The metabolite C00002035 (1-Deoxymannojirimycin) is found in bacteria species of Agrobacterium sp., and Streptomyces lavandulae and plant species of Adenophora triphylla var.japonica, Connarus ferrugineus, Endospermum medullosum, Omphalea diandra, Albizia myriophylla, Angylocalyx spp., Derris malaccensis, Lonchocarpus costaricensis, Lonchocarpus sericeus, and Hyacinthus orientalis. 1-deoxynojirimycin is an alpha-glucosidase inhibitor. It can block HIV envelope glycoprotein-mediated membrane fusion at the CXCR4 binding step70. 1-deoxynojirimycin along with a specific inhibitor of α1,2-mannosidase and generating ‘high mannose’ type of N-glycan was used to treat the human hepatocarcinoma 7721 cells71. C00036384 (1,4-Dideoxy-1,4-imino-D-arabinitol) found in plant species of Arachniodes standishii, Angylocalyx spp., Hyacinthoides non-scripta, Morus bombycis, and Eugenia spp. It is an inhibitor of glycogen phosphorylase to inhibit glycogenolysis, in the liver and brain of various animal models72–76.
The advantage of using plant-derived compounds for therapeutic purposes is that they do not exhibit much side effects compared to synthetic chemicals. The natural metabolites filtered by our experiment are extracted mostly from plants and bacteria have shown similarity to different binding molecules and possess different medicinal properties against different diseases i.e. cancer, inflammation, cough, diabetes, and influenza. 1-Deoxymannojirimycin and its derivatives may have anti-HIV activity. The Metabolites group of Bicluster 2 is glucosidase inhibitor which is an indication of the associativity of clustering similar metabolites and biological activity.
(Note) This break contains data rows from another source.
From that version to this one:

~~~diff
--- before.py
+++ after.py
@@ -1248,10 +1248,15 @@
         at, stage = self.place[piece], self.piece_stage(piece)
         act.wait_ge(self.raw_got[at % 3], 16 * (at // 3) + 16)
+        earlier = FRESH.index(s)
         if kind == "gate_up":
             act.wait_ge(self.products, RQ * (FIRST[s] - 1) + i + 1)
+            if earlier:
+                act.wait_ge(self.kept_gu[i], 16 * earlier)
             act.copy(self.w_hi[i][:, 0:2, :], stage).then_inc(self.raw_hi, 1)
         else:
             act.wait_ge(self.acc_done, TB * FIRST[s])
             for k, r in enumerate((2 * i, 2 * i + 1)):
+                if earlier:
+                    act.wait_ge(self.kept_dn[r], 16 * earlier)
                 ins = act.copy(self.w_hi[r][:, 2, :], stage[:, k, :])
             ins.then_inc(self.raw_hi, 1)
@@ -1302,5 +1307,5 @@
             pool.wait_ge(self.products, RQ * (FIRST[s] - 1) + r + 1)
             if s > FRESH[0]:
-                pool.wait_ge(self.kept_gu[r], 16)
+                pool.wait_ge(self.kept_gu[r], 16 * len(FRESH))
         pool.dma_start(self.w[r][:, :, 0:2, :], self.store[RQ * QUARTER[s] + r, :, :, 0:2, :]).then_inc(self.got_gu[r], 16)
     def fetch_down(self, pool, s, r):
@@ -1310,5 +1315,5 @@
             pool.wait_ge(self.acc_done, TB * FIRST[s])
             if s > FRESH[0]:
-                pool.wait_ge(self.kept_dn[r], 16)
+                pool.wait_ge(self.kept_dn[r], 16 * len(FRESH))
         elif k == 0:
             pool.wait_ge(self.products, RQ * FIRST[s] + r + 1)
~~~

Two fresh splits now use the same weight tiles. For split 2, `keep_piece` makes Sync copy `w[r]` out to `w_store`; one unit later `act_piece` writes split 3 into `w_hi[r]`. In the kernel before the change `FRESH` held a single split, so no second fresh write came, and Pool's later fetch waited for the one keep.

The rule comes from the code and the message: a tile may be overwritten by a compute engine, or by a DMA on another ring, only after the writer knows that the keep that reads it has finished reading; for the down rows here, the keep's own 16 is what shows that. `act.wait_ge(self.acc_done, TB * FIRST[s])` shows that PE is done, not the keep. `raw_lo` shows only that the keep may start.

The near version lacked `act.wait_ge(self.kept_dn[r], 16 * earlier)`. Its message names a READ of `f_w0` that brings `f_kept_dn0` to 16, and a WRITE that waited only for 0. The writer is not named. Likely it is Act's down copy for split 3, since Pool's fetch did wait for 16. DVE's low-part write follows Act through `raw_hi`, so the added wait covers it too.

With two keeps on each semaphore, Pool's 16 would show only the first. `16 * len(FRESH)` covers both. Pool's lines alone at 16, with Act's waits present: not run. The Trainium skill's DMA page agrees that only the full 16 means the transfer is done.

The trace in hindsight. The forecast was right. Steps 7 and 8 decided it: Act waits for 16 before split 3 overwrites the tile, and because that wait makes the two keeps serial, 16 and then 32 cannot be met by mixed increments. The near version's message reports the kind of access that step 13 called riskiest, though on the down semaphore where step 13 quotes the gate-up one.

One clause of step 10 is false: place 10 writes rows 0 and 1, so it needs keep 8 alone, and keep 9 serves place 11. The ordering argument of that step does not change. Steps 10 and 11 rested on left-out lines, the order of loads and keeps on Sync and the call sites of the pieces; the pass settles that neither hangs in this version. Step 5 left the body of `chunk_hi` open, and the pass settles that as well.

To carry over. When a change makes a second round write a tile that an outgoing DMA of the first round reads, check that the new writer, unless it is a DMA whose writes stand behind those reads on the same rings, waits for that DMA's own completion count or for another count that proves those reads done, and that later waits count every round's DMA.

Some metabolites have properties like protein kinase inhibitors or enzyme inhibitors. Natural Protein kinase inhibitors also have numerous biological activities like modulating signaling pathways, cell proliferation, and angiogenesis. Since the natural metabolites are precursors of many kinases development, the information provided here could be helpful to discover the kinases for spike protein attachment.
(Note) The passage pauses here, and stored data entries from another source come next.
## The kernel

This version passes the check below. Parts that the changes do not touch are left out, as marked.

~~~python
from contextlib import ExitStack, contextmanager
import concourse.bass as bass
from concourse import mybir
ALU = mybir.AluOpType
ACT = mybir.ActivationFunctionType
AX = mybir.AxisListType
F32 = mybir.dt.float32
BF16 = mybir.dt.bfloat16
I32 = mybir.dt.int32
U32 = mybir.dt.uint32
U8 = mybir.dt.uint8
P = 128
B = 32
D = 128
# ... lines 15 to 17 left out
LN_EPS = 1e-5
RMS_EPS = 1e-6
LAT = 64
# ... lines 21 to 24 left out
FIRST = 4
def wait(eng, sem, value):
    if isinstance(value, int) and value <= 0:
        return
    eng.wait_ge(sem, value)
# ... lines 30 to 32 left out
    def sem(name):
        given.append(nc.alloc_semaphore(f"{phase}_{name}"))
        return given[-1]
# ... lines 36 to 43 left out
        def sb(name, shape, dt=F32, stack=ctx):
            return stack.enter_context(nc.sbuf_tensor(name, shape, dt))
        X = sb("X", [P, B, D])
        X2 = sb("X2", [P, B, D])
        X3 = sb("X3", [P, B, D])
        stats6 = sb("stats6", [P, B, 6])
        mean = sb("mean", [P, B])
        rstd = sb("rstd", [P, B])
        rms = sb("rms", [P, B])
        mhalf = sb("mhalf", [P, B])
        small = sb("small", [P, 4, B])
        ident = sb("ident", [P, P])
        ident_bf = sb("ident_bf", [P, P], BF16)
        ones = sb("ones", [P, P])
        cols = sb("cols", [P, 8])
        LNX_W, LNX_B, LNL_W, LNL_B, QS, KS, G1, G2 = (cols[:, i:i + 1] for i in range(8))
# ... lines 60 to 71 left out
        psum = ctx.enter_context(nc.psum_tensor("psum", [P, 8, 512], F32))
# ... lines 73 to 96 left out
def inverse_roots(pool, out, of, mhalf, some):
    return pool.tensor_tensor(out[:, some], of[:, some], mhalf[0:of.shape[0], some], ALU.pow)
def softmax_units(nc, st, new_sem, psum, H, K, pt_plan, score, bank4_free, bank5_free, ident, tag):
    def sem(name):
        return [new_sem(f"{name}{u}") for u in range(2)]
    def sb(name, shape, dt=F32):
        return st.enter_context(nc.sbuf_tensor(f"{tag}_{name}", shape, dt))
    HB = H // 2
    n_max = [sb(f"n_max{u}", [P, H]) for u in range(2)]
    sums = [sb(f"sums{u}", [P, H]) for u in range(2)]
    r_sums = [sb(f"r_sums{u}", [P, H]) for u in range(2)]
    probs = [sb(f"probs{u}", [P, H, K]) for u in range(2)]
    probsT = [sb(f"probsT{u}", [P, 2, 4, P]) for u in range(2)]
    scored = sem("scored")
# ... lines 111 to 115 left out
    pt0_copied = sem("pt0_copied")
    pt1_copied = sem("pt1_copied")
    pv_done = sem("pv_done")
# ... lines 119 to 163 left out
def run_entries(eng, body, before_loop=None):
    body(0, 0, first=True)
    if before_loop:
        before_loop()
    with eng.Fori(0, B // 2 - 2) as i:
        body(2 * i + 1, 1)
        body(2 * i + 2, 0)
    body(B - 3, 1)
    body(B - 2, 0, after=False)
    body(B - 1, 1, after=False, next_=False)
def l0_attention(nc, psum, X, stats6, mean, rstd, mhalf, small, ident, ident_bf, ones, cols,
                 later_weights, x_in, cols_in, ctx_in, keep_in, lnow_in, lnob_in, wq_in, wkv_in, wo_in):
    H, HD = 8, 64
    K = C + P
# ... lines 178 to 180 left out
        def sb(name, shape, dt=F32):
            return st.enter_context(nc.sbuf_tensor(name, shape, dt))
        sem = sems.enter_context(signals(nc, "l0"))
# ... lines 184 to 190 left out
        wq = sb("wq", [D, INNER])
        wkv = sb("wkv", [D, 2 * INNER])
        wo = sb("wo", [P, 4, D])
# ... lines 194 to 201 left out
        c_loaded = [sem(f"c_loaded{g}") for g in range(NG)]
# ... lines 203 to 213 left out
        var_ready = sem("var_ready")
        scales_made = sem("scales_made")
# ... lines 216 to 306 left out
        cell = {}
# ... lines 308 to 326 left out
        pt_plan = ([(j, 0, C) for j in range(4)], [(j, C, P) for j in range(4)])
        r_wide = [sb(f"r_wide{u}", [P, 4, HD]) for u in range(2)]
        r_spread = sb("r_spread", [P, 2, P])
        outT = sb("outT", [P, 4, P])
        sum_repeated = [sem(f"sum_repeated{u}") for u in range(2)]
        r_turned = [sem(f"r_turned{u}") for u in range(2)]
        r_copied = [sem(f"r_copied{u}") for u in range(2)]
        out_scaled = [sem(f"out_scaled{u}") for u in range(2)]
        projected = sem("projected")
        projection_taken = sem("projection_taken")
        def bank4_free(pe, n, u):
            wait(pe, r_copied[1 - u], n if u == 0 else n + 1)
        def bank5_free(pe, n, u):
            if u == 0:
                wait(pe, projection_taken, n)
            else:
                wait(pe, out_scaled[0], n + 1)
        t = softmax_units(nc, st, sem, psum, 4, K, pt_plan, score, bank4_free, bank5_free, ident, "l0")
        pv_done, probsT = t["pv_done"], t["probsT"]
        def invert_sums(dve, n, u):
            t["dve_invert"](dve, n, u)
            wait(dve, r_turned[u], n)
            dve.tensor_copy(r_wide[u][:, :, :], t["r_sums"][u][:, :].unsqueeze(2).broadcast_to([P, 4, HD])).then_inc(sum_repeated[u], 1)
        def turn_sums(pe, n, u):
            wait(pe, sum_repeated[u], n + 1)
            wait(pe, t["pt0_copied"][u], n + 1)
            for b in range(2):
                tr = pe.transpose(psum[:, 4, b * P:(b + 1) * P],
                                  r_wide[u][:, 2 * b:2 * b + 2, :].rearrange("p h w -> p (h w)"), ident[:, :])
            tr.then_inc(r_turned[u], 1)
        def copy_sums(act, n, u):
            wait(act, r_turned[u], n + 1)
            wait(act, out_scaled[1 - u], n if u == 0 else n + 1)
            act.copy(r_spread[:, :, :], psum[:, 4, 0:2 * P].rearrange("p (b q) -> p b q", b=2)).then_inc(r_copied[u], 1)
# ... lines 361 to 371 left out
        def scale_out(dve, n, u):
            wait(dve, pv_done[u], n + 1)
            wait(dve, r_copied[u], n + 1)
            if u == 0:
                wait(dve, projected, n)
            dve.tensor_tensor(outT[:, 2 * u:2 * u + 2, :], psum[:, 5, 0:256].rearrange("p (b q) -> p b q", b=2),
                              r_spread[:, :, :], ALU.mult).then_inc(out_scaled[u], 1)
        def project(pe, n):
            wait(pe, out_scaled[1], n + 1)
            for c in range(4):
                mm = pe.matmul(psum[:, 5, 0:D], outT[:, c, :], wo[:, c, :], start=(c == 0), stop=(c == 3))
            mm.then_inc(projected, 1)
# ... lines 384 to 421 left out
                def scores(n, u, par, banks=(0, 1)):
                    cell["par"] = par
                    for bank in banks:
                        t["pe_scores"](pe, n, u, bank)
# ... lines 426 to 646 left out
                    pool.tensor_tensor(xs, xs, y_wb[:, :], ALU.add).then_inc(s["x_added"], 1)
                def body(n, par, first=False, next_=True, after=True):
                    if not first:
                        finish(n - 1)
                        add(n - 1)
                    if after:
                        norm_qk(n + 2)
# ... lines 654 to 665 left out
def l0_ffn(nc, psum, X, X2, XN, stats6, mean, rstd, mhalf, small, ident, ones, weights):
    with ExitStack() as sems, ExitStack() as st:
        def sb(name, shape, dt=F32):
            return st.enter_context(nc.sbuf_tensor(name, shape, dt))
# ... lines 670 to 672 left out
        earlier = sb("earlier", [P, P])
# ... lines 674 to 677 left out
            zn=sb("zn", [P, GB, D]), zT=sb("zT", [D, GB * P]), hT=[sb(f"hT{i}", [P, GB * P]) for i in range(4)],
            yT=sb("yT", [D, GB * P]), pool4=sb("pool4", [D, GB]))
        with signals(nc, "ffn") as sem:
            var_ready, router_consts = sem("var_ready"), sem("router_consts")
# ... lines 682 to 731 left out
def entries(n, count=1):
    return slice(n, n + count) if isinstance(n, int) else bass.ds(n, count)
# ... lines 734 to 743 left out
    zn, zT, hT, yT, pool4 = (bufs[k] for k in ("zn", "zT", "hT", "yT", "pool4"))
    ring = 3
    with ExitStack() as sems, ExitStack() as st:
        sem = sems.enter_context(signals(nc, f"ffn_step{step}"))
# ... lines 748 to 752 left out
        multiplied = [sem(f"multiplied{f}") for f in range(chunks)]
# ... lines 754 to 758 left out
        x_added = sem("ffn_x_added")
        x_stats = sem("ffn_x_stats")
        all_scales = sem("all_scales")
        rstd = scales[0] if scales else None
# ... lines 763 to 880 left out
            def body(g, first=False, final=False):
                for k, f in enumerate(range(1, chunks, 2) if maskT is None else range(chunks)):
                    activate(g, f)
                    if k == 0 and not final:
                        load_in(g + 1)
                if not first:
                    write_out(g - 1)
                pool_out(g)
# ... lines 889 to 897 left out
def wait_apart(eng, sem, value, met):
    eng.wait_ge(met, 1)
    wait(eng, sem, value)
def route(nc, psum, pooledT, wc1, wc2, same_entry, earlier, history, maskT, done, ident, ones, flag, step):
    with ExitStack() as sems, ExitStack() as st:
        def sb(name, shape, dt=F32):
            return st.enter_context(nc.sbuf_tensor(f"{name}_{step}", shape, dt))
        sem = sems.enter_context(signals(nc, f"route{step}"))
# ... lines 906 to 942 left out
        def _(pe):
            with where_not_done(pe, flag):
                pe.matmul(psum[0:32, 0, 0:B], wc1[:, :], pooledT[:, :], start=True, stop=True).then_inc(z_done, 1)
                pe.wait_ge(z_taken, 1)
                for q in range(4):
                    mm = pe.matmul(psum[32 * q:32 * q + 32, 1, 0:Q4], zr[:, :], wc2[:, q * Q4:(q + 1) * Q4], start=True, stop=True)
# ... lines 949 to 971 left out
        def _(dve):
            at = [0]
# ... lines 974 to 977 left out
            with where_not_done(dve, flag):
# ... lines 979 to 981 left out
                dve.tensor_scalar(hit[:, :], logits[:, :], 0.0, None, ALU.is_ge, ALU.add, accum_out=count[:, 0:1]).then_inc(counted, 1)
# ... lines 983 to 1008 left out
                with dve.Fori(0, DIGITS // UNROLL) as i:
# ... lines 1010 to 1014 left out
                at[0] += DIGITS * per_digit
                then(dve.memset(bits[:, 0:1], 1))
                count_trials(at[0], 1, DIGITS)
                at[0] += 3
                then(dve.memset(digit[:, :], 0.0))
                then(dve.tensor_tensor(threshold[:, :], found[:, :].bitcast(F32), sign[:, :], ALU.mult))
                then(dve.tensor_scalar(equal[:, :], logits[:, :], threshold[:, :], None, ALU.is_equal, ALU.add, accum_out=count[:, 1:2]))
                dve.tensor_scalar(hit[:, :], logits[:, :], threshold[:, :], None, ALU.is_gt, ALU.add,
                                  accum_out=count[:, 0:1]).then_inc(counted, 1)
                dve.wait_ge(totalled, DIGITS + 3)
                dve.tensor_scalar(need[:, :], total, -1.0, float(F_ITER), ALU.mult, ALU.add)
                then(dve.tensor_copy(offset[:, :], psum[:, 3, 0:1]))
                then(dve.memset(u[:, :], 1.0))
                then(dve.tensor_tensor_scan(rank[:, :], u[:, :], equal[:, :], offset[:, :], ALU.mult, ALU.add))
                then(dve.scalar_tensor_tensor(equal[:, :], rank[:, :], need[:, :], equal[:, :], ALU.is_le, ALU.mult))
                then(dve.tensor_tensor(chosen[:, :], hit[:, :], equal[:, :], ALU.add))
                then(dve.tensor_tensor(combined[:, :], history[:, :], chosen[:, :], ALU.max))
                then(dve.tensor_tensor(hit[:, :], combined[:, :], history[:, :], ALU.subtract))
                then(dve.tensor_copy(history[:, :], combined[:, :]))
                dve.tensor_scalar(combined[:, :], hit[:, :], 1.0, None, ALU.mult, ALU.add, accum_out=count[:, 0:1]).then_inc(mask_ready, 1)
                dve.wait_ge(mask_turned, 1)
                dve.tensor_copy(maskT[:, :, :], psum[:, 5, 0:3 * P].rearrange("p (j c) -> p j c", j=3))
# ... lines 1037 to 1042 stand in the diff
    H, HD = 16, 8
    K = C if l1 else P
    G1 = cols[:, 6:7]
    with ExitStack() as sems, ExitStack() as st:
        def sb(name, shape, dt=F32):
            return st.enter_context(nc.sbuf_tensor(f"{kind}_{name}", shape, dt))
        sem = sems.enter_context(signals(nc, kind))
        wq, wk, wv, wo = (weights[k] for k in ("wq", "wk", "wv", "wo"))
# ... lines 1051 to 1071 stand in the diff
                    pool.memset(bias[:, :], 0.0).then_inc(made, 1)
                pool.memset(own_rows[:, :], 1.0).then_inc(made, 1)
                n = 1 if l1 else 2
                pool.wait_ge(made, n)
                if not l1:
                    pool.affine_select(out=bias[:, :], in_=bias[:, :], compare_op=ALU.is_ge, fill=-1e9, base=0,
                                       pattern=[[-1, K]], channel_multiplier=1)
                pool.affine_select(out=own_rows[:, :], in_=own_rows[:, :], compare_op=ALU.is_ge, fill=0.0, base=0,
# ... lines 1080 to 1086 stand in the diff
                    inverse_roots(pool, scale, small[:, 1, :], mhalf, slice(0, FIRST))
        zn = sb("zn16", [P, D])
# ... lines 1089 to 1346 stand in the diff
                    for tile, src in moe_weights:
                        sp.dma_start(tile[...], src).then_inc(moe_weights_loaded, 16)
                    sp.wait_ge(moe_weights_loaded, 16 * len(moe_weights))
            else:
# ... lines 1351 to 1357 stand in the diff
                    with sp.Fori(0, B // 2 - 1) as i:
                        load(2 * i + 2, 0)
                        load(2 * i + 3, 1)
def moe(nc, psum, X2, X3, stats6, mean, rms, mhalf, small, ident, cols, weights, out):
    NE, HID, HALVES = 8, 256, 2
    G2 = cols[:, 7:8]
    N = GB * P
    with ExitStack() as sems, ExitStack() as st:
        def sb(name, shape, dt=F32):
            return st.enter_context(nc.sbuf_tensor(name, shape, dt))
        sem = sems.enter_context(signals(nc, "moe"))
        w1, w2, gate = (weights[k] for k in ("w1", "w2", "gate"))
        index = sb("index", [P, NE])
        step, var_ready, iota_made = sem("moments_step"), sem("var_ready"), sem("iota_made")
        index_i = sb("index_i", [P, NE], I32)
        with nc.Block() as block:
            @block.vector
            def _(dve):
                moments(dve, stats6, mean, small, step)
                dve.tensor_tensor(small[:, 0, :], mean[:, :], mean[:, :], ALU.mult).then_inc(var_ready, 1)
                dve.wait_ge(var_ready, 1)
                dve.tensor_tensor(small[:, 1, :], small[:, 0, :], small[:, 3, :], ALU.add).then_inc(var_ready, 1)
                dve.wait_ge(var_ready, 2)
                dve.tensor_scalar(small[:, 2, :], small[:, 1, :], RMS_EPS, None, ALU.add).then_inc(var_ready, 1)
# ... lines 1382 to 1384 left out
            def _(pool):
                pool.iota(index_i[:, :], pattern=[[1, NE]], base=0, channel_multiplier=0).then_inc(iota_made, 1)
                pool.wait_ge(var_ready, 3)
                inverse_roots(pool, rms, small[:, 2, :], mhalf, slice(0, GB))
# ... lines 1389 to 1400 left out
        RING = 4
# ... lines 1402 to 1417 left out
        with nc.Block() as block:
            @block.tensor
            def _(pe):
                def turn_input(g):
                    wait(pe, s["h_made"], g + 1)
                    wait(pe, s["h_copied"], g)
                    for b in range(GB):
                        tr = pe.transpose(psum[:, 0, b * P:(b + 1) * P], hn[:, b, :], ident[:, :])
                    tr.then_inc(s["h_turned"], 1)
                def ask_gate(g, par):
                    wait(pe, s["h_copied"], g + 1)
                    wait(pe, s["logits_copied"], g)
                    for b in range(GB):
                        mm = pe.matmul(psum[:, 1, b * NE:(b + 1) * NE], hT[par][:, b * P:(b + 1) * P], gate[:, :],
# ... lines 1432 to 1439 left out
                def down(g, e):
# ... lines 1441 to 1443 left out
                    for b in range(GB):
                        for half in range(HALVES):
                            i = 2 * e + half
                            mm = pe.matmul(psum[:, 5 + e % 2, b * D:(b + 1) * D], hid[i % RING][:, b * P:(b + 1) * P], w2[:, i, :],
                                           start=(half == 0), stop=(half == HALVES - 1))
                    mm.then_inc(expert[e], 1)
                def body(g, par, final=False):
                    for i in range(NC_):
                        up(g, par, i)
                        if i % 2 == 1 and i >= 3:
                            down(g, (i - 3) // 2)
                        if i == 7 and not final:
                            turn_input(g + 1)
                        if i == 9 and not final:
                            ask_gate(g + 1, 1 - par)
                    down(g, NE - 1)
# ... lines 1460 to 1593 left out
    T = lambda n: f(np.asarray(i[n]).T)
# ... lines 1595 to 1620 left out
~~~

The clusters of spike proteins based on structural similarity, can help us to predict the affinity of secondary metabolites for proteins for which a binding metabolite could not be found. Figure 6(b) shows spike protein Cluster 2, where three proteins are shown by dragging somewhat outside. These three proteins namely 7nxb_C, 7e8m_A and 6zfo_A have pairwise more than 90% structural similarity. We predicted five secondary metabolites that can have binding affinity to the spike proteins 7nxb_C and 7e8m_A with I(S) = 0.5, T(D,M) = 1 and therefore W(S, D, M) = 0.5 (Fig. 6(a)). It may be concluded that the protein 6zfo_A is also very likely to bind with these molecules which can be established by further experimental verification.